Trump a célébré sa victoire sur les Perses dans un discours tardif à la nation, debout aux côtés de son secrétaire d'État Marco Rubio, de son secrétaire à la Défense Pete Hegseth et du vice-président JD Vance. Il a déclaré au public et aux médias rassemblés :
"Nous avons mené à bien notre attaque contre trois sites nucléaires en Iran, notamment Fordow, Natanz et Ispahan. Tous les avions ont désormais quitté l'espace aérien iranien. Une charge complète de bombes a été larguée sur le site principal, Fordow. Tous les avions sont rentrés sans encombre. Félicitations à nos grands héros américains. Aucune autre armée au monde n'aurait pu accomplir cela. L'HEURE DE LA PAIX EST VENUE !""Je vous remercie de votre attention". Trump a ajouté que si "la paix ne revient pas rapidement", les États-Unis mèneront très bientôt d'autres attaques plus importantes. "Soit la paix, soit la tragédie. N'oubliez pas qu'il reste de nombreuses cibles. […] Si la paix ne revient pas rapidement, nous poursuivrons ces autres cibles avec précision, Rapidité et efficacité".

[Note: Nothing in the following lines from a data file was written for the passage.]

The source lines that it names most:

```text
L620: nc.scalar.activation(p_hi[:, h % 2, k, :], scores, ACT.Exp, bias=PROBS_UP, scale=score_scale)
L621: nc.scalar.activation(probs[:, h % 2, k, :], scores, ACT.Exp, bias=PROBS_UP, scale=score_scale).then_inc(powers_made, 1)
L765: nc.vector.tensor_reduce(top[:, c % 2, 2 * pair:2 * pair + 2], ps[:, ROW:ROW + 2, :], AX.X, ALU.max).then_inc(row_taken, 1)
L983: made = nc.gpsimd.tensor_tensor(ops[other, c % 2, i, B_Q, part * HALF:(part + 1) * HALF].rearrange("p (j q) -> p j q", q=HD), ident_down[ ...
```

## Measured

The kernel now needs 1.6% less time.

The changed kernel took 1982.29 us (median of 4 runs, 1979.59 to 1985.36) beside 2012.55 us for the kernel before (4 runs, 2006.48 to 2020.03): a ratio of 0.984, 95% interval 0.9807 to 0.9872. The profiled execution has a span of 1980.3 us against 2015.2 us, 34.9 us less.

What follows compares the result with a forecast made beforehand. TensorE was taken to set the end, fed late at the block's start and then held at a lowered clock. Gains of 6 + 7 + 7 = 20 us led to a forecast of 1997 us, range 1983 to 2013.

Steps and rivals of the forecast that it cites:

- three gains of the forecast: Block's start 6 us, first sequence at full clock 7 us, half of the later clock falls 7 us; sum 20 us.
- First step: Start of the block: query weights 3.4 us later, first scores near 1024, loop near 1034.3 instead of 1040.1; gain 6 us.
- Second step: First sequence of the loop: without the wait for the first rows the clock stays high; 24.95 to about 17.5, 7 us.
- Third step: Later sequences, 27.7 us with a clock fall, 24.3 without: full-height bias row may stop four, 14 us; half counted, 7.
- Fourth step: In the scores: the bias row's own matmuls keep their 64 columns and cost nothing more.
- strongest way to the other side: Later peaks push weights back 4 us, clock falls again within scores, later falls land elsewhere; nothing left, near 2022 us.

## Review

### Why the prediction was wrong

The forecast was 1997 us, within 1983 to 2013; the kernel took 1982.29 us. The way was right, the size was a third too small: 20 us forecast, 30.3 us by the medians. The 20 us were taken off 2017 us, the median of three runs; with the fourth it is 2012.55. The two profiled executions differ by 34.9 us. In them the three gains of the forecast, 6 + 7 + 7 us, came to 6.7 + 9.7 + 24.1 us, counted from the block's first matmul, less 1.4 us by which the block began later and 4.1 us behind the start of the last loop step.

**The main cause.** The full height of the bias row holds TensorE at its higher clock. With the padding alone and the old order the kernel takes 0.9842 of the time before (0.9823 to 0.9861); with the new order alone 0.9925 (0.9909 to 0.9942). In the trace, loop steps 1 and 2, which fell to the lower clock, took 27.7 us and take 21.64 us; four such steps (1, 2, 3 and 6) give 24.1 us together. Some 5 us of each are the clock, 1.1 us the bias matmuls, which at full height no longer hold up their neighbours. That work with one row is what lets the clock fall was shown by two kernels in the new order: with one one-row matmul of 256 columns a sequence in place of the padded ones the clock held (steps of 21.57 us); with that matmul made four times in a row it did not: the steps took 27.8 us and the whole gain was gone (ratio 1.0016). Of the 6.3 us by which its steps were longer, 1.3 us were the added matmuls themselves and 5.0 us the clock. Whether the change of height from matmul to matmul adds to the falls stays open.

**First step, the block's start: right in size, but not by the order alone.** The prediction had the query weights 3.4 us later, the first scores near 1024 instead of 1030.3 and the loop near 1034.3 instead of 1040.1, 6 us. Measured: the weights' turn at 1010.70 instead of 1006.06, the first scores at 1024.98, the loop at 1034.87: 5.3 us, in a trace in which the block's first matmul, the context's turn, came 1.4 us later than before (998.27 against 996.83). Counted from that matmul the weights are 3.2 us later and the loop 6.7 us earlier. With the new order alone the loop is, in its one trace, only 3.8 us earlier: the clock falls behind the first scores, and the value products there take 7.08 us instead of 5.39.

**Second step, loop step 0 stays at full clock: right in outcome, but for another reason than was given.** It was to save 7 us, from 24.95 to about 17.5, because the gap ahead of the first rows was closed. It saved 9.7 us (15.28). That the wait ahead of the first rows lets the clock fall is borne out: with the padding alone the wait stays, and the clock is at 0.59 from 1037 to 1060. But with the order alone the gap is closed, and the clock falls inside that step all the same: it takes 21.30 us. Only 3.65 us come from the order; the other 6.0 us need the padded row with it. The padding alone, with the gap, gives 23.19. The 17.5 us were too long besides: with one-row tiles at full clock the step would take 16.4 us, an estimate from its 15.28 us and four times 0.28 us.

Les cinq premiers mois du mandat de Trump ont exposé son profond mépris pour la Constitution des États-Unis, préférant croire que son autorité exécutive autoproclamée en tant que président l'emporte sur les prérogatives constitutionnelles des pouvoirs judiciaire et législatif. Le gouvernement s'est également livré à des abus manifestement illégaux, au mépris des procédures régulières. Cette tendance est flagrante dans la gestion de l'immigration illégale et la répression de la liberté d'expression de ceux qui s'opposent au soutien américain au génocide israélien à Gaza. Déclencher une guerre inutile après avoir été élu président sur une promesse de mettre fin aux guerres de Joe Biden est peut-être une manifestation de l'arrogance qui colore actuellement la Maison Blanche.

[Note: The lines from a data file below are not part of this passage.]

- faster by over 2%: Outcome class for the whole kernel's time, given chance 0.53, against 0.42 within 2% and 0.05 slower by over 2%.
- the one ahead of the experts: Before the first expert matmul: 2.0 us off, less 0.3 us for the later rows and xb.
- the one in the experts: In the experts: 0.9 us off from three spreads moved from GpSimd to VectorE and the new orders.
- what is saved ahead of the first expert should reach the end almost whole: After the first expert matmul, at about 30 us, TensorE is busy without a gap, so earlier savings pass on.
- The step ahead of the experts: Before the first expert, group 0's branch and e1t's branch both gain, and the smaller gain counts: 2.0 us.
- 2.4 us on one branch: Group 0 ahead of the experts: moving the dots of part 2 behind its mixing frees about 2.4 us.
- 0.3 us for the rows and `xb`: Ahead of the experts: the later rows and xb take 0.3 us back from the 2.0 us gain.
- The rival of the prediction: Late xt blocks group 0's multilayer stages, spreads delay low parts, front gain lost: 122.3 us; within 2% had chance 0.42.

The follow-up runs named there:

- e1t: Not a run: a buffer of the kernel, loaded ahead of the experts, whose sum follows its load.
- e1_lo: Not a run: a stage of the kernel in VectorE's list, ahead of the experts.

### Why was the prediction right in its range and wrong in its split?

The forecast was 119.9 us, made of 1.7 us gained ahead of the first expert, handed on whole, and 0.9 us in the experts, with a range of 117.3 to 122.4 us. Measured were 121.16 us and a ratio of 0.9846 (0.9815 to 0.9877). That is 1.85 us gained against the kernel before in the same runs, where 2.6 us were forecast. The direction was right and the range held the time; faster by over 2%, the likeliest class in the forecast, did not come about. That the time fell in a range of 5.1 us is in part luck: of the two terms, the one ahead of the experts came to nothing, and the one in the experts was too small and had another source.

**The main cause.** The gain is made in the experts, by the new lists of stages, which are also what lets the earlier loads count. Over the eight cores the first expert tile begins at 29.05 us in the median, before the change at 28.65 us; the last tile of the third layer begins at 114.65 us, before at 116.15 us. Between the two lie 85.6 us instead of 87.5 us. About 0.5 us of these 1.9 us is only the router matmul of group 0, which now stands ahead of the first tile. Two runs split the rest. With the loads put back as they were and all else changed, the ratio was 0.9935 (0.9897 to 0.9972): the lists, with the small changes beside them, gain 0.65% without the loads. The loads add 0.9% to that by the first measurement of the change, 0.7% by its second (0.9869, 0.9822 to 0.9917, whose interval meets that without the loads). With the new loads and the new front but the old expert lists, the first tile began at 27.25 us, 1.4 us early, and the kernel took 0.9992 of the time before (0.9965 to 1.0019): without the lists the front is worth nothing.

Compte tenu d'un tel contexte, il est peut-être nécessaire de se demander si "l'anéantissement" dont se vante Trump a réellement abouti à autre chose qu'à la destruction d'infrastructures sur le terrain. Les trois sites touchés par les attaques – Natanz, Fordow et Ispahan – étaient certes vulnérables aux missiles de croisière Tomahawk lancés depuis des sous-marins et aux bombes pénétrantes GBU-57 de plus de 13 tonnes larguées par les bombardiers furtifs américains B-2, mais deux d'entre eux, Fordow et Ispahan, sont enfouis profondément sous terre et protégés par des formations rocheuses. Ispahan dispose apparemment d'un long tunnel creusé sous la roche pour rejoindre les installations. Des sources iraniennes rapportent que même si les installations protégées ont été endommagées, il n'y avait plus rien à l'intérieur, tout l'uranium enrichi et les équipements critiques tels que les centrifugeuses ayant été évacués en prévision d'une attaque. Leur nouvel emplacement semble être inconnu des services du renseignement américains.

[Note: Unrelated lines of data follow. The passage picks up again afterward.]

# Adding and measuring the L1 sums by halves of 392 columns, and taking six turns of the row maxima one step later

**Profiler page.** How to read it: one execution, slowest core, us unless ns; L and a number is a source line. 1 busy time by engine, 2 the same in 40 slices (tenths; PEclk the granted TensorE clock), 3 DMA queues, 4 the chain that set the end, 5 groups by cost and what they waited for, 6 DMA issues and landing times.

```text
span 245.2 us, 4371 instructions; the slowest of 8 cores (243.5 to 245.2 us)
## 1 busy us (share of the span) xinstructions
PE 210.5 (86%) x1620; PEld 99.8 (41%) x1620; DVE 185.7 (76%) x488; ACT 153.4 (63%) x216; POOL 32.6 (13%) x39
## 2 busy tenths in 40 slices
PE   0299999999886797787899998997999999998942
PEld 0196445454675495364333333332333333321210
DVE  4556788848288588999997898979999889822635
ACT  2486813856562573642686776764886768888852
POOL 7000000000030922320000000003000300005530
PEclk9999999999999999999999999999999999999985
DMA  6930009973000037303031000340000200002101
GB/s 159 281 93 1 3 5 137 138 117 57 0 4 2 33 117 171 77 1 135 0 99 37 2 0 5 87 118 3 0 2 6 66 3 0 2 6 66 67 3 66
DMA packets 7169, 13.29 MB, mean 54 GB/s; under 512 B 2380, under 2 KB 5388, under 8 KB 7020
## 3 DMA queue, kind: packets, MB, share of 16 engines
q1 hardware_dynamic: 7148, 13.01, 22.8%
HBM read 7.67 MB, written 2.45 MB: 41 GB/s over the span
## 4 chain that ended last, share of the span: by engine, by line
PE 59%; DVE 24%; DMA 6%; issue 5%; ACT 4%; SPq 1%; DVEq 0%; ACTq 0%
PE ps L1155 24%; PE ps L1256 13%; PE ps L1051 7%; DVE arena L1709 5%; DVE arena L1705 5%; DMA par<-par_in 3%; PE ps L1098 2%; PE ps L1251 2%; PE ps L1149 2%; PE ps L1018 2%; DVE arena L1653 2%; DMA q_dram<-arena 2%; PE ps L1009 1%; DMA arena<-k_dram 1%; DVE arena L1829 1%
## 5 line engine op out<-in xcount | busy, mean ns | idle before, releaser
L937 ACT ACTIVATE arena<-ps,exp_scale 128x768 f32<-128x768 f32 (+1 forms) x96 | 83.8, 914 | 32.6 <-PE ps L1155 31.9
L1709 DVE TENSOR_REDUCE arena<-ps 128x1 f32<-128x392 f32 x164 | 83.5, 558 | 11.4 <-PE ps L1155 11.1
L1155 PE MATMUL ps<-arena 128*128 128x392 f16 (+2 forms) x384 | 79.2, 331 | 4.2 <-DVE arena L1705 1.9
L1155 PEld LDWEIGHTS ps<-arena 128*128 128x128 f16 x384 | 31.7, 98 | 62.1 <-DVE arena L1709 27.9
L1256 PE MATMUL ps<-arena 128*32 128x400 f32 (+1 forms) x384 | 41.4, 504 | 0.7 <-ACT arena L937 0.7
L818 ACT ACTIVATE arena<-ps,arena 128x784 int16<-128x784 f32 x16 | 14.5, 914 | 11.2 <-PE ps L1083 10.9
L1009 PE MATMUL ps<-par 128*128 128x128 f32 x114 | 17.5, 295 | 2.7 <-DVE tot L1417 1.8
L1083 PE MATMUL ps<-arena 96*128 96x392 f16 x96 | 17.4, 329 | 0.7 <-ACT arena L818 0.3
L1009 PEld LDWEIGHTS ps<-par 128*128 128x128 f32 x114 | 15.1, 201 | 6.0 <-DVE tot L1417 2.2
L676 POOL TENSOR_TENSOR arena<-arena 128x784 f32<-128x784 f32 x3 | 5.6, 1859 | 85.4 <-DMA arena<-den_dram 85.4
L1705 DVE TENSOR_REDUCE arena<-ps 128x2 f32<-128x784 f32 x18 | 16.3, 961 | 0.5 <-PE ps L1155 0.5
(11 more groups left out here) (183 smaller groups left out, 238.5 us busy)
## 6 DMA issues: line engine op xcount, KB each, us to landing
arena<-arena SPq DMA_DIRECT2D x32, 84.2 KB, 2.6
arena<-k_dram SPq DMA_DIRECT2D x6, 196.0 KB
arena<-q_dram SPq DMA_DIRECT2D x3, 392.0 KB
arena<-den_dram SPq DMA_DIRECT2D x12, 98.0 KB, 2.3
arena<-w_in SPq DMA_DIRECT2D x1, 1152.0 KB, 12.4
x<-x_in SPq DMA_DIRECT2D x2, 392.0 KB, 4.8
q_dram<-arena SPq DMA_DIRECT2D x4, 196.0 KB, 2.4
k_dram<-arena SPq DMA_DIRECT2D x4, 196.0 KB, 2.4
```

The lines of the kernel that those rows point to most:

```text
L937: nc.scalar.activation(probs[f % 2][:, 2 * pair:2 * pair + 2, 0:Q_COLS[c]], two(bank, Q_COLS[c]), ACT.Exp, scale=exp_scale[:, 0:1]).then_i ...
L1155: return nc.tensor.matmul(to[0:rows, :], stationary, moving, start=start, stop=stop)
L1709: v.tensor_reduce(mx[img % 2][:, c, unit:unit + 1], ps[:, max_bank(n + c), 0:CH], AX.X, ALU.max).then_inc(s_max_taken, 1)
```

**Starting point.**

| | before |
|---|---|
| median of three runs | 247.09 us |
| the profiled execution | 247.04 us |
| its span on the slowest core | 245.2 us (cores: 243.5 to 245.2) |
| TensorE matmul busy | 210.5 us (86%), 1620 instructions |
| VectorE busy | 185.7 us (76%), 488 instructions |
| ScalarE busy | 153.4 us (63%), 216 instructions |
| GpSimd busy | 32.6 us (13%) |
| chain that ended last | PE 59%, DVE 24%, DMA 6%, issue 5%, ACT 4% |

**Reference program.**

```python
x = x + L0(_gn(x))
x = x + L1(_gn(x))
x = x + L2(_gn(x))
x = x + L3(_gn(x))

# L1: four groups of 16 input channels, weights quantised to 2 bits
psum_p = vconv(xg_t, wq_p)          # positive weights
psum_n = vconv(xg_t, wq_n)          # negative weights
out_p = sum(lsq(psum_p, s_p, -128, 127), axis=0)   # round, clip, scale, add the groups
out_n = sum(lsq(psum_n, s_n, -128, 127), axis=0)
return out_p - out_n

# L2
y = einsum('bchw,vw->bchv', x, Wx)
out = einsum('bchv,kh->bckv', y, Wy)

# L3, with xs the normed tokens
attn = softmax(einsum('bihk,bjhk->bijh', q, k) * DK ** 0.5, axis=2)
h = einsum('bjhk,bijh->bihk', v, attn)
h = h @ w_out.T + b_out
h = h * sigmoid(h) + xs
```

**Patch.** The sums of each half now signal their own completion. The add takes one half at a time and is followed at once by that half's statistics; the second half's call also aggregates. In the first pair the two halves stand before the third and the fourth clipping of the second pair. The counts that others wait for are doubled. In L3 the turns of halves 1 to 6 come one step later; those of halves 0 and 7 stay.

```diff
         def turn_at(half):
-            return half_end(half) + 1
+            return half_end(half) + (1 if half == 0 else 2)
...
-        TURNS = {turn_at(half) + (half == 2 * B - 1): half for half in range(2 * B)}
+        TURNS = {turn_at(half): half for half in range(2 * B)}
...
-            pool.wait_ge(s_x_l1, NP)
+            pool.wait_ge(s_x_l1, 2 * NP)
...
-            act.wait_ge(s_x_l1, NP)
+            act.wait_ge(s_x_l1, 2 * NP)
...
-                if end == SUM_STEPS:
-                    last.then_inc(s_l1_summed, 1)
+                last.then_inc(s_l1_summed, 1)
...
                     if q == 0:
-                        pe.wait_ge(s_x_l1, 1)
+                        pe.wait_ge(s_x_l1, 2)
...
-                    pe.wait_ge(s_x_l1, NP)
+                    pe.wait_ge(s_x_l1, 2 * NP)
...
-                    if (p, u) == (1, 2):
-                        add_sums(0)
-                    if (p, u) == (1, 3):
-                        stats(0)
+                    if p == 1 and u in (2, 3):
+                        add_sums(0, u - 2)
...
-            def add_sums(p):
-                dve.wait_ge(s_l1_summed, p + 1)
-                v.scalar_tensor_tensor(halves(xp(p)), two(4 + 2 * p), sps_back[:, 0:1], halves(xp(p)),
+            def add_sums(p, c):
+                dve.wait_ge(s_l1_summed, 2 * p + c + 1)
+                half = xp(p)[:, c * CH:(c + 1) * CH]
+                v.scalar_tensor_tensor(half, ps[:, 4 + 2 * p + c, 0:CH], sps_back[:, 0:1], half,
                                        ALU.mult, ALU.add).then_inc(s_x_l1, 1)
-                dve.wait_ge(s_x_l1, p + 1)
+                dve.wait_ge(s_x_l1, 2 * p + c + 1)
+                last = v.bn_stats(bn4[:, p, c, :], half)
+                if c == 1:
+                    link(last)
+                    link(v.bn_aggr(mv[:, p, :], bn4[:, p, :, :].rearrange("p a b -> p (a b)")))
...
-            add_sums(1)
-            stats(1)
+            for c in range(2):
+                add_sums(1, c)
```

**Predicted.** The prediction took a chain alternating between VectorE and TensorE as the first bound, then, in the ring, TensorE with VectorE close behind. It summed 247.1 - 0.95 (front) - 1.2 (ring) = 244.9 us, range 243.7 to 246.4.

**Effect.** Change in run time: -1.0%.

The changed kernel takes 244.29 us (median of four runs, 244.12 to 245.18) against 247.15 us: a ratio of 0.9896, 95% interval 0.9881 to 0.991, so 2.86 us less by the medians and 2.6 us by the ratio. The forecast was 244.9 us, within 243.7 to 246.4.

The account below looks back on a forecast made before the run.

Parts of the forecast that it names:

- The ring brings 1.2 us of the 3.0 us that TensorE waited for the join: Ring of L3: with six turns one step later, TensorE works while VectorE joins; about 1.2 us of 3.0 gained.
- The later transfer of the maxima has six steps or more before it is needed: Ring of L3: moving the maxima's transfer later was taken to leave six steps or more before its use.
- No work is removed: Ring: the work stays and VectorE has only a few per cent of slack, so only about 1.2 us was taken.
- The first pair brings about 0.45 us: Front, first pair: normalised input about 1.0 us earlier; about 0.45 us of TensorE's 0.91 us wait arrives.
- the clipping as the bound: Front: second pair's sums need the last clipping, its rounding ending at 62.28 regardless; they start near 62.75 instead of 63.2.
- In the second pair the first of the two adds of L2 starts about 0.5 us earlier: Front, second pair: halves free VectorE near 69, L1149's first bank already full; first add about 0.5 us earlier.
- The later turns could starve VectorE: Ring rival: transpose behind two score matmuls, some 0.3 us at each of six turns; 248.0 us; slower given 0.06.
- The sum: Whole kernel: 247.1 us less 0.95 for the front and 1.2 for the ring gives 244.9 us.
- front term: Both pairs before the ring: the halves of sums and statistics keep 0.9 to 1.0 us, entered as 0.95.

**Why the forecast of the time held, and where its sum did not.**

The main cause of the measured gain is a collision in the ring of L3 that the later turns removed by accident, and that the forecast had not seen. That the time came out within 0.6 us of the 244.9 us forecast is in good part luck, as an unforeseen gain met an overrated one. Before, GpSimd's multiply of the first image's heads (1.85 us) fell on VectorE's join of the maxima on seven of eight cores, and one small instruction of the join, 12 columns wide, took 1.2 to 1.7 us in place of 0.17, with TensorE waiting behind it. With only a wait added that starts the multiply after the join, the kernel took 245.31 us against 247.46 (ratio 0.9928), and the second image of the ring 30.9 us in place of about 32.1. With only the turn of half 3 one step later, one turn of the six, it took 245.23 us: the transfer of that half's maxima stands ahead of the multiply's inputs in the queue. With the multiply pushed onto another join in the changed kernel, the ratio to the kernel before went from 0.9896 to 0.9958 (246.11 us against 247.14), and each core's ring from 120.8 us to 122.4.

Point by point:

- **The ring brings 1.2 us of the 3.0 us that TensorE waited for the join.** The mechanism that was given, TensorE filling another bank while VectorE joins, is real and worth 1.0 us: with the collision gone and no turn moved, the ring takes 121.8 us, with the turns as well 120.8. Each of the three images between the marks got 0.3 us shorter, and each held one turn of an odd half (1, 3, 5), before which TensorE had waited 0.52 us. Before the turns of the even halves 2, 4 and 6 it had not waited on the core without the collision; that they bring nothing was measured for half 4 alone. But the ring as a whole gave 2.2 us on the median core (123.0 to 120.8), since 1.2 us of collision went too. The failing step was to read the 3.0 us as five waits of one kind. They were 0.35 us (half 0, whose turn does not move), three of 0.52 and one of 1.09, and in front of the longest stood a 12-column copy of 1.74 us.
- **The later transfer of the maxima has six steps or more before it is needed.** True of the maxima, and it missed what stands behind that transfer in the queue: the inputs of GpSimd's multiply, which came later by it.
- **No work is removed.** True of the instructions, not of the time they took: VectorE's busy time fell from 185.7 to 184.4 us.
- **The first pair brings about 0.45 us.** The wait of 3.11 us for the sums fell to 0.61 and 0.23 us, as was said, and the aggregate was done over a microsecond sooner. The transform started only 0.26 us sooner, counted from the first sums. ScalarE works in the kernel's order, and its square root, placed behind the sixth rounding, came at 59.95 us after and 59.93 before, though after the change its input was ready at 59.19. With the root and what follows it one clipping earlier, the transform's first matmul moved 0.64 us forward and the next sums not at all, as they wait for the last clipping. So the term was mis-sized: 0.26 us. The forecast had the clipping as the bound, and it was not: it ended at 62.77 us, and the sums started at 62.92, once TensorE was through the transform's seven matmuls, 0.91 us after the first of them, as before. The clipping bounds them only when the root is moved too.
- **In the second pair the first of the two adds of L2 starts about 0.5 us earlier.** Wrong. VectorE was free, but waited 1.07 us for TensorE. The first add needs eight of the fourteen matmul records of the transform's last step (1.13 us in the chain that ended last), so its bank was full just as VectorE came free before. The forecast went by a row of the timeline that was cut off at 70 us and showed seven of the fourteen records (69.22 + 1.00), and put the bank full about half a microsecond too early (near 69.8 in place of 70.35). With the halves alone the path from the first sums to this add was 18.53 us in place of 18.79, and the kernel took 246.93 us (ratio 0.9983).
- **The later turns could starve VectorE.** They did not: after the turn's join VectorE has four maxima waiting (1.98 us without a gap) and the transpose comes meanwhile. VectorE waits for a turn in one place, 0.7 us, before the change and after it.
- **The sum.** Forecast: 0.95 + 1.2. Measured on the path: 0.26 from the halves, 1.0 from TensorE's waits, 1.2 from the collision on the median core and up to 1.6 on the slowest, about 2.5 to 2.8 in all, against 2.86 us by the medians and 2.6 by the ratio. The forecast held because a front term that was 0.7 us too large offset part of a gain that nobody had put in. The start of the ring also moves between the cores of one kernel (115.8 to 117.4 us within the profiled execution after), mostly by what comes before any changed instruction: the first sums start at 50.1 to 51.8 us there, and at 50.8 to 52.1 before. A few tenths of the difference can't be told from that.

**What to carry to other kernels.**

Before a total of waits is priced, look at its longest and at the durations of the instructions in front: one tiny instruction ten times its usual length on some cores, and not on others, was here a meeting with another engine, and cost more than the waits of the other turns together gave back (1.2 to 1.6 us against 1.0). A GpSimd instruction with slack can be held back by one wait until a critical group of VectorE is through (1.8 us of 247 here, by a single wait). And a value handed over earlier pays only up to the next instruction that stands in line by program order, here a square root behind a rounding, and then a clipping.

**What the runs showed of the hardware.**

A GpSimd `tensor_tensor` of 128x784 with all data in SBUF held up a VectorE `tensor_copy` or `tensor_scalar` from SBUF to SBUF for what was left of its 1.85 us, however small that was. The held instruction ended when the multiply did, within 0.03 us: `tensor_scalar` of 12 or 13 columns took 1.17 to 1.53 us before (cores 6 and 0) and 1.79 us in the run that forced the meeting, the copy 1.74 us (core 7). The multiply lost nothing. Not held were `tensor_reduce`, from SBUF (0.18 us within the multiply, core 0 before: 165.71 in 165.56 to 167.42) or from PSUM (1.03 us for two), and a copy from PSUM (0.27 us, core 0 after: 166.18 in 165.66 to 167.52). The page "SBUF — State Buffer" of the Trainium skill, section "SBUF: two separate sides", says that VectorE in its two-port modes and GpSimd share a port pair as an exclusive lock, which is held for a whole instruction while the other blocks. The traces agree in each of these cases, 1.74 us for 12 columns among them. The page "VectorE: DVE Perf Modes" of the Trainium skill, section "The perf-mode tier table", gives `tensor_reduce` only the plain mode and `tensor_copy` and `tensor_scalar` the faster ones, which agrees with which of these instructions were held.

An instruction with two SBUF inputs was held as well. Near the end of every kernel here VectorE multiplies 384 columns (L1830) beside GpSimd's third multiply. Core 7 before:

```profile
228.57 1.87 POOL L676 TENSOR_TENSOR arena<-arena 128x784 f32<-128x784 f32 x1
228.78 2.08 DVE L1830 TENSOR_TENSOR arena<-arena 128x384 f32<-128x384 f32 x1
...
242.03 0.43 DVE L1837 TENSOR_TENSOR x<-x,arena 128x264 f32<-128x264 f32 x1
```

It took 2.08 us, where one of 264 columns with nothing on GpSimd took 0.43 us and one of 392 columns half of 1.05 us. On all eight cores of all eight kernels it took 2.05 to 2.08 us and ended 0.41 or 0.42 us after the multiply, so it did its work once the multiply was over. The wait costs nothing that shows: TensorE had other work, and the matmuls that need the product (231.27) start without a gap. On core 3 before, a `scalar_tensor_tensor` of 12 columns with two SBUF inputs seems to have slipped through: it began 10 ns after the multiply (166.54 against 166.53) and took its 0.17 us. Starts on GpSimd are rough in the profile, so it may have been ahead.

Et en parlant d'espionnage américain, on peut clairement parler de leur échec dans la guerre contre l'Iran, à qui Trump demande maintenant de cesser toute résistance et d'accepter une reddition inconditionnelle qui impliquerait rien de moins qu'un désarmement complet. La position du président sur la question iranienne a été quelque peu brouillée par ses commentaires contradictoires sur le statut du programme présumé d'armement nucléaire de Téhéran, dont la plupart des sources occidentales et américaines nient l'existence. Après quelques tergiversations, Donald Trump affirme désormaisqu'il "sait" que l'Iran est "très proche de se doter de l'arme nucléaire", peut-être dans "quelques semaines", alors même que les services du renseignement américains lui ont déclaré en mars que l'Iran ne développe pas d'arme nucléaire et que le guide suprême, l'ayatollah Ali Khamenei, n'a pas autorisé la reprise du programme nucléaire suspendu en 2003. Mais Trump s'en moque, allant jusqu'à réfuter les informations fournies par la directrice du renseignement national américaine Tulsi Gabbard concernant l'évaluation des services du renseignement américains en déclarant : "Je me fiche de ce qu'elle a dit". Le directeur de la CIA John Ratcliffe, fidèle serviteur de Trump, a contribué à achever Gabbard, qui sera probablement bientôt remerciée, en contredisant l'avis unanime des services du renseignement et en déclarant à la Maison Blanche que l'Iran est "à deux doigts" de se doter de l'arme nucléaire.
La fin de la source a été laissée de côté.